Prime arable farmland, like the market in general, noted a 1.7% overall reduction in the first half of the year according to the Irish Agricultural Land Market Review by Sherry Fitzgerald.
The report stated that prime arable land recorded a 0.9% reduction in value in quarter two of this year.
This follows a 0.8% decline in the preceding quarter, bringing the total reduction in value since the start of the year to 1.7%. Comparatively, prices reduced by 0.8% in the opening half of 2019.
In the 12 months to June 2020, prices fell back at a slightly greater level, falling 3.7% in the period which is represented below.
This compares with values which rose 0.3% in the second quarter of 2019. As a result of the reduction in value, the price of prime arable land in Ireland, excluding Dublin, on a weighted basis, stood at €10,600/ac at the midpoint of 2020.

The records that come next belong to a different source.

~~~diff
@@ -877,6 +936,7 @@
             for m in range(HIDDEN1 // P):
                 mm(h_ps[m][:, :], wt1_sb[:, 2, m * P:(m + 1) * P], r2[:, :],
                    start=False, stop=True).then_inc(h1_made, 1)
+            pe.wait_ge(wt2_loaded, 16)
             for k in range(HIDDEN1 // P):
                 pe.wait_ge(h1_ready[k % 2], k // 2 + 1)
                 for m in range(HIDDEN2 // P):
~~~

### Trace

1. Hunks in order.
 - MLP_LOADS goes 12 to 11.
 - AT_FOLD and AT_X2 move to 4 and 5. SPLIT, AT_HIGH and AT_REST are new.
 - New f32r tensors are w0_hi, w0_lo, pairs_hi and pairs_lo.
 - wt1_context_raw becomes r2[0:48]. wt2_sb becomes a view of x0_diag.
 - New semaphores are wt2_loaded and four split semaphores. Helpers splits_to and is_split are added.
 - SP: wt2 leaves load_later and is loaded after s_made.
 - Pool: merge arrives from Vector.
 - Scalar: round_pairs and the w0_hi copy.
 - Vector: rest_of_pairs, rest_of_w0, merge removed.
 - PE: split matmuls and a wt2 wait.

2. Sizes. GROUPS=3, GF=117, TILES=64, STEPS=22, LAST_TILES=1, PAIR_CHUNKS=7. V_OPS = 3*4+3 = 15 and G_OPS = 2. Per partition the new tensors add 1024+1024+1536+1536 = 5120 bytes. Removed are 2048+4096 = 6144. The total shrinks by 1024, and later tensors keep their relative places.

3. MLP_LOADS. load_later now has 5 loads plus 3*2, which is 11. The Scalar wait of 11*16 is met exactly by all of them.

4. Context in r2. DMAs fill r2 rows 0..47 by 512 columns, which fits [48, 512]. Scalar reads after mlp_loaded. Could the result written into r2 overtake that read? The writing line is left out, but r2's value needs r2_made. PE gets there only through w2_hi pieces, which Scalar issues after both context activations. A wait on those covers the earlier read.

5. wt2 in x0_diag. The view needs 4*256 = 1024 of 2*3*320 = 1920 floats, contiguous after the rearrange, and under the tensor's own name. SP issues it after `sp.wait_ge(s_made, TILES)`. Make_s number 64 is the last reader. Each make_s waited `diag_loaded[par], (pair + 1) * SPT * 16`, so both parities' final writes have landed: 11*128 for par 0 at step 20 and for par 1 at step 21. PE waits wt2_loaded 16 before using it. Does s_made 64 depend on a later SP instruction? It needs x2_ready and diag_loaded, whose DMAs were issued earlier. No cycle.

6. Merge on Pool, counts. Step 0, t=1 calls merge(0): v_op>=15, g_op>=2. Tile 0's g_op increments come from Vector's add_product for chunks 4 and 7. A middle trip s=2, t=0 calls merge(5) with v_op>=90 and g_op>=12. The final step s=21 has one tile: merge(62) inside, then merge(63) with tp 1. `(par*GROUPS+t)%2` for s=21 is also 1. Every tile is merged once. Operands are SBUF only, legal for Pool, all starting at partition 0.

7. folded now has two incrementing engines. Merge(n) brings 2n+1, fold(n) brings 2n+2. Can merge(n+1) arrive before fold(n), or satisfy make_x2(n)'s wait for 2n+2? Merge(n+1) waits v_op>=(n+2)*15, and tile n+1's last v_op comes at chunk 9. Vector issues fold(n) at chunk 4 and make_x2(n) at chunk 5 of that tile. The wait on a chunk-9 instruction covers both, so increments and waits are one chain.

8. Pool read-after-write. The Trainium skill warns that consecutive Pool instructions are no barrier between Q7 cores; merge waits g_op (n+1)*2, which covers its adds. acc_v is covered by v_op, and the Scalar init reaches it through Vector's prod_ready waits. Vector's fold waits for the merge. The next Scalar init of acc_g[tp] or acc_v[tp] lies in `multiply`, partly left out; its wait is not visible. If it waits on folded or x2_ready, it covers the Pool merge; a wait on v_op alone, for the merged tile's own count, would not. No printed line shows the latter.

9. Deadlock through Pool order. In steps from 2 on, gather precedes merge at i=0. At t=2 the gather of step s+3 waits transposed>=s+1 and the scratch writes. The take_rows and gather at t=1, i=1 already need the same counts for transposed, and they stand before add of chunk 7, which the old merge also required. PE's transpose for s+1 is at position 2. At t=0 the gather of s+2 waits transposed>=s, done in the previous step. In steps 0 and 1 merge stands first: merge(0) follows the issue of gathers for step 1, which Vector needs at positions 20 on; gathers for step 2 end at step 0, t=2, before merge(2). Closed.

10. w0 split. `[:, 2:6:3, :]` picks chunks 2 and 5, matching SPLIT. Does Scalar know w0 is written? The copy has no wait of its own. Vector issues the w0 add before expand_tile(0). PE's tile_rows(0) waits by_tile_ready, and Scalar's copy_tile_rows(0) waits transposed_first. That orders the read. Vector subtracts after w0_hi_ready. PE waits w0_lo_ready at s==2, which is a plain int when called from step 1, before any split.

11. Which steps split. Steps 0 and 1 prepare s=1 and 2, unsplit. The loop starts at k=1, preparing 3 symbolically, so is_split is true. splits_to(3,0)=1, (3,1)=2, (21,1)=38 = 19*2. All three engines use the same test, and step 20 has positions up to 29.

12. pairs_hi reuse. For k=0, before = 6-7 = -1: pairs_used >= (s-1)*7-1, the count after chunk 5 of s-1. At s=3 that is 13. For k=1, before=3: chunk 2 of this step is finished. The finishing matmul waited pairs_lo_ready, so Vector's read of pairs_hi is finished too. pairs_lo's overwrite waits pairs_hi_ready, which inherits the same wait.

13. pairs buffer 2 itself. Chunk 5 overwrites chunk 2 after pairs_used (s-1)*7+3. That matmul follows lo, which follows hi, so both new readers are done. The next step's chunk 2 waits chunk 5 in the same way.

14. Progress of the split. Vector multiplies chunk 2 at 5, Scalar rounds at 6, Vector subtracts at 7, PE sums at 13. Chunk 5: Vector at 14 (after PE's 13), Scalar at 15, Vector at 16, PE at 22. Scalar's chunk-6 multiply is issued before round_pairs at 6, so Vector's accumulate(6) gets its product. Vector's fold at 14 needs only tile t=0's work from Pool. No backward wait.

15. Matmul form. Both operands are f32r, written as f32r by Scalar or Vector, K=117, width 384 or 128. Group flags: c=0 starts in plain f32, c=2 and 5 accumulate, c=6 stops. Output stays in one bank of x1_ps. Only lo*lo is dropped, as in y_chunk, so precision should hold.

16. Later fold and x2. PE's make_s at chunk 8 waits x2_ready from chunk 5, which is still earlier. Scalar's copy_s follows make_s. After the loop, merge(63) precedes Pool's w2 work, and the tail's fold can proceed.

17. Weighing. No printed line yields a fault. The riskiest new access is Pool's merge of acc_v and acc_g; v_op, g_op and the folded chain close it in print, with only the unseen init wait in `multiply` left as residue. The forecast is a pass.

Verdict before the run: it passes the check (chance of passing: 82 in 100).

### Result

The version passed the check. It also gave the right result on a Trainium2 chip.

This was slightly more expensive than the mid-east at €12,450.
The south-west was the only other region in the country where values exceeded €12,000/ac. Prices for prime arable farmland remain the lowest in the west at approximately €7,000/ac.
Lower cereal yields
In their mid-year review of 2020, Teagasc noted that adverse weather conditions would likely result in lower cereal yields compared to 2019.
Teagasc did expect this would be offset somewhat by reduced production costs and increased harvest prices, although it was unsure if this would fully counterbalance the decrease in crop production.
Overall, Teagasc has forecasted a slight decrease in farm incomes for tillage farmers in the year.